I’ve been coming here for more than half of my life. If you
add up all the days I’ve spent here, it won’t add up to much, not compared to
all the other days I’ve spent in other places. But it’s the coming back, that’s
what’s important. That’s what makes it feel like home.
Look around and there’s nothing of me here. No, not nothing –
there are odd bits and pieces: the big brass coal bucket that’s too big for our
fireplace at home, but looks great on the huge hearth here; the box of paper
and drawing materials that we bring out and put away every time we come with
the girls, full of pictures they’ve drawn that they laugh at when they come
again, a year or two older and wiser; the picnic things – not the first set we’ve
had here – ready for day-trips with kids too young or fussy to be any fun in
restaurants.
Where else am I? Perhaps in the garden a little, though you
need to be here more regularly to make much of a mark in a garden. In the
visitors’ book, thanking, recording the little incidents of our stays. And in
the little house, Mon Rêve, in spirit, because of the
pleasure of the hours I’ve spent hidden away there writing.

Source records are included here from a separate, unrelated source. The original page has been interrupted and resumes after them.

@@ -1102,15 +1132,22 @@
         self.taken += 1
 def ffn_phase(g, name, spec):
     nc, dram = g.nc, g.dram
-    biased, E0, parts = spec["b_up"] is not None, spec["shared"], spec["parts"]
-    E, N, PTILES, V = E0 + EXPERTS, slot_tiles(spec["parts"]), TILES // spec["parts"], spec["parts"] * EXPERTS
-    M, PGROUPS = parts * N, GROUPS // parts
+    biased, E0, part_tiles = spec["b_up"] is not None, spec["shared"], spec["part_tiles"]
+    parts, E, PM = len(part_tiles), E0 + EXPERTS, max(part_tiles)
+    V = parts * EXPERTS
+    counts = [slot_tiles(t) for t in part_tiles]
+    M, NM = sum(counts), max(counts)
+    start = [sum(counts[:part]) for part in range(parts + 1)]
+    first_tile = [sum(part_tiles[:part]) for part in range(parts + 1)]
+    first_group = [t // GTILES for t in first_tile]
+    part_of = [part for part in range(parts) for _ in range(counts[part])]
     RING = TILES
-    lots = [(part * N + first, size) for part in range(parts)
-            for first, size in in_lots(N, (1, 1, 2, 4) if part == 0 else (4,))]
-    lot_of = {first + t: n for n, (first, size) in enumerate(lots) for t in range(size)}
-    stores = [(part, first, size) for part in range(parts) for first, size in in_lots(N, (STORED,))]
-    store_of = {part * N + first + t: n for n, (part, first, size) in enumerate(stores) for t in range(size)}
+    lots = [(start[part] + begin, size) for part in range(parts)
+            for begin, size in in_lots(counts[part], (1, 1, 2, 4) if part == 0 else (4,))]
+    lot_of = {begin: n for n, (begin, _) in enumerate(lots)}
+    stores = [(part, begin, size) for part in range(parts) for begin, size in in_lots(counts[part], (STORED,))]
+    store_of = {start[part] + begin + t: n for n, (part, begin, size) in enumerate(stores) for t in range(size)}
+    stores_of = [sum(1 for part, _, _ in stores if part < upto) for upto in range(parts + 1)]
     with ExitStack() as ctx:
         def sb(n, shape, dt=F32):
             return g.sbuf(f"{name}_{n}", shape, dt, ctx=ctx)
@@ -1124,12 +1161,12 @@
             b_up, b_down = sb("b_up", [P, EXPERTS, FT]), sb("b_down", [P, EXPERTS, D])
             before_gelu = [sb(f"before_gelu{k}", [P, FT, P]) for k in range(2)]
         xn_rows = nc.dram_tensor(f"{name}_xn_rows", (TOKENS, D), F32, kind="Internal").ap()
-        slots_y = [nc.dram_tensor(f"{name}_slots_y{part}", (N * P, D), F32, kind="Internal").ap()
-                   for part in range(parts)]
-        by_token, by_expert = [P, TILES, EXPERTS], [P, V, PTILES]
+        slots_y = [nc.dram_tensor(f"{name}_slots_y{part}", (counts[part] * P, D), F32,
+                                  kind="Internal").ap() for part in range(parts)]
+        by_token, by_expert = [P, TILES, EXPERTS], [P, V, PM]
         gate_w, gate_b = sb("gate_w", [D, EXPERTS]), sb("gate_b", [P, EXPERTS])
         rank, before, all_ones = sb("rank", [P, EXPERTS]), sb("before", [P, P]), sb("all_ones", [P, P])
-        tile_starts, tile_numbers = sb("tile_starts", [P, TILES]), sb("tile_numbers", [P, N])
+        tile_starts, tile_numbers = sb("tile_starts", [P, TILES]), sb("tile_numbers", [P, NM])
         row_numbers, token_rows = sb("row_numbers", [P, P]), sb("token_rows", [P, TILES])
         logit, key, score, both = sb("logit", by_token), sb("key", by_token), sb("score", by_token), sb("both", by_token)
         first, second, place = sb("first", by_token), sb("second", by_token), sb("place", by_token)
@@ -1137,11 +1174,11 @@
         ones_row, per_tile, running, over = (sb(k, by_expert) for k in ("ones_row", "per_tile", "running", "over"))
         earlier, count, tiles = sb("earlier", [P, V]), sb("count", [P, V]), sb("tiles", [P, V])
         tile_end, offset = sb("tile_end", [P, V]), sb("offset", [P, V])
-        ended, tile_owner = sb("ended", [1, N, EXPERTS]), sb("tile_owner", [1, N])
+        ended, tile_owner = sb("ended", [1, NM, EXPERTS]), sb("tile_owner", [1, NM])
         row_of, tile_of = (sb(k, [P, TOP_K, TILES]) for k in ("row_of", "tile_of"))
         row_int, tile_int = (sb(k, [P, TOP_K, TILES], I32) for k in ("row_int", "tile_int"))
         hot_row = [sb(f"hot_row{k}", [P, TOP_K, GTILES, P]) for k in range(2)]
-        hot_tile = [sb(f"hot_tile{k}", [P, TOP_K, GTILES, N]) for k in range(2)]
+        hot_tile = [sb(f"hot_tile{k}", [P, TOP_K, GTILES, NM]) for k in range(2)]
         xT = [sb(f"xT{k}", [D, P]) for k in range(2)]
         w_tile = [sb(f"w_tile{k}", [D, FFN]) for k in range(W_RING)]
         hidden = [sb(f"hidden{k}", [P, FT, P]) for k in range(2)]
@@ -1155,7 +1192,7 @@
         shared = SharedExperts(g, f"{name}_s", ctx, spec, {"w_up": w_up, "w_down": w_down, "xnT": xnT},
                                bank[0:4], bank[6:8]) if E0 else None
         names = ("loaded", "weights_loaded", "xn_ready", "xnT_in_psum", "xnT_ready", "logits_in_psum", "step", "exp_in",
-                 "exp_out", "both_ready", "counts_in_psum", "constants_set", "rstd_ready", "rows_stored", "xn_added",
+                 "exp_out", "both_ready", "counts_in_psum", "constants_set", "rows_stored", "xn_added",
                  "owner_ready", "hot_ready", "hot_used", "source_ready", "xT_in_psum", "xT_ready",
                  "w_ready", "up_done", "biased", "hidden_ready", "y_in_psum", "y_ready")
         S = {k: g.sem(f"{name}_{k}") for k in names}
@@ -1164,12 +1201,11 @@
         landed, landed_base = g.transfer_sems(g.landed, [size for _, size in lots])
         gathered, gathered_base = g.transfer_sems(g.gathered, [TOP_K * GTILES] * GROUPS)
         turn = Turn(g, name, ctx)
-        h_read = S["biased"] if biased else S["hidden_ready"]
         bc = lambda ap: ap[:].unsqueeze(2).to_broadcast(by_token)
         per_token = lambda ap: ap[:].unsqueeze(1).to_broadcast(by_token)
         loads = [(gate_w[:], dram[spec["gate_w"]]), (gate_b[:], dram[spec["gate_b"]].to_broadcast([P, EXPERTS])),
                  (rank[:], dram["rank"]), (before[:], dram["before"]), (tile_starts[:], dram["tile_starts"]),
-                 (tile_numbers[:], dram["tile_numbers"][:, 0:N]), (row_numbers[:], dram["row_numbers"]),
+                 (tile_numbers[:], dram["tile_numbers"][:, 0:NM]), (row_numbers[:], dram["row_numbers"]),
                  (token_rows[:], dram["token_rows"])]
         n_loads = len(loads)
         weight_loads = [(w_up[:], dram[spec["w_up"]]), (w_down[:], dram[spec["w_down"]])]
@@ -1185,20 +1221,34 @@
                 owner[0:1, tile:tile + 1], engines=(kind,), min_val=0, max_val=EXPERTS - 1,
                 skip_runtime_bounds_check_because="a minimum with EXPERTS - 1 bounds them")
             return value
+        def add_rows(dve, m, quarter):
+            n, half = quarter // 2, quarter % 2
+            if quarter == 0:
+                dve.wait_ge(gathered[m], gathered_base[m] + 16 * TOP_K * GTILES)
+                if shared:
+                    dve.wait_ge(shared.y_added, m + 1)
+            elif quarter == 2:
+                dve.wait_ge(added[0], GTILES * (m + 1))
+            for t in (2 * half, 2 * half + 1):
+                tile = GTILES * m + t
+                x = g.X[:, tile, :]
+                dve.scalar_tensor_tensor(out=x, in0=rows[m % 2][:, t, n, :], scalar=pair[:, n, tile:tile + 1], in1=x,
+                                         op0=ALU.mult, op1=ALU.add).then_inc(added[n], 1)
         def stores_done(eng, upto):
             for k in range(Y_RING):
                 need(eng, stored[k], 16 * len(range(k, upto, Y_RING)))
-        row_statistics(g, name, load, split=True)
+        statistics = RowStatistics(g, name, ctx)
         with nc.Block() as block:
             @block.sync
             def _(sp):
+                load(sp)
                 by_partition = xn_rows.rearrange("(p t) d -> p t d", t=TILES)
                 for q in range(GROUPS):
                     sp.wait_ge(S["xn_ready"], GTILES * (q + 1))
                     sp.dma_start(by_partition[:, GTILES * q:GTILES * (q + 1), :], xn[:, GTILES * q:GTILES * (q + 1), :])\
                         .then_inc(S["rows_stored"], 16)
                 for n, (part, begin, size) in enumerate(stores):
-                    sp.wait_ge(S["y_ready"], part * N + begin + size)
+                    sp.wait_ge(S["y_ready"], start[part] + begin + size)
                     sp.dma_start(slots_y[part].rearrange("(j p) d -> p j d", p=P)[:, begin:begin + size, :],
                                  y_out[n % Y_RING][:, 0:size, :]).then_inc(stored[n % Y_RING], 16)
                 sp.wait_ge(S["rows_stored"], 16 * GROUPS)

What makes it feel like home is familiarity, I suppose. I know
how the house works. I know where things are, though I also know I don’t
necessarily put them away in the right places. When I drive through each town
on the way, turn the familiar turns, pause with the house beside me and the
view in front before getting out of the car, I think, yes, here I am, this is
the place.
And from visit to visit the house has changed. Sometimes it’s
little things – Where’s the teapot you always use? Ooh look, new outdoor
furniture! Hey, there’s brilliant wifi here (that’s the kids!). Sometimes big
things – the house expanding into the unfinished shell of a building next door;
the beautiful Mon Rêve; the orchard.
I’ve come here with friends and family, but most often with Robert. This place has been part of him and me as long as we have been Robert-and-Claire. Our children have spent time here from when they were tiny babies who
would not settle in their beds in the hot rooms upstairs while they could hear
us on the terrace below, through toddlers we had to watch constantly as they
negotiated the stone steps and the open staircases, to teens who lurk in the
far reaches of the house, eating BN biscuits while glued to the internet that’s
so much better than at home. It’s a house to be together in, to have lunches
than stretch out until who knows when, because after all, who’s wearing a
watch, and dinners that end with sitting watching the stars and talking about
everything. Is this what everyone looks for in a holiday? It’s what I want:
gather the people I love and listen to whatever they have to say.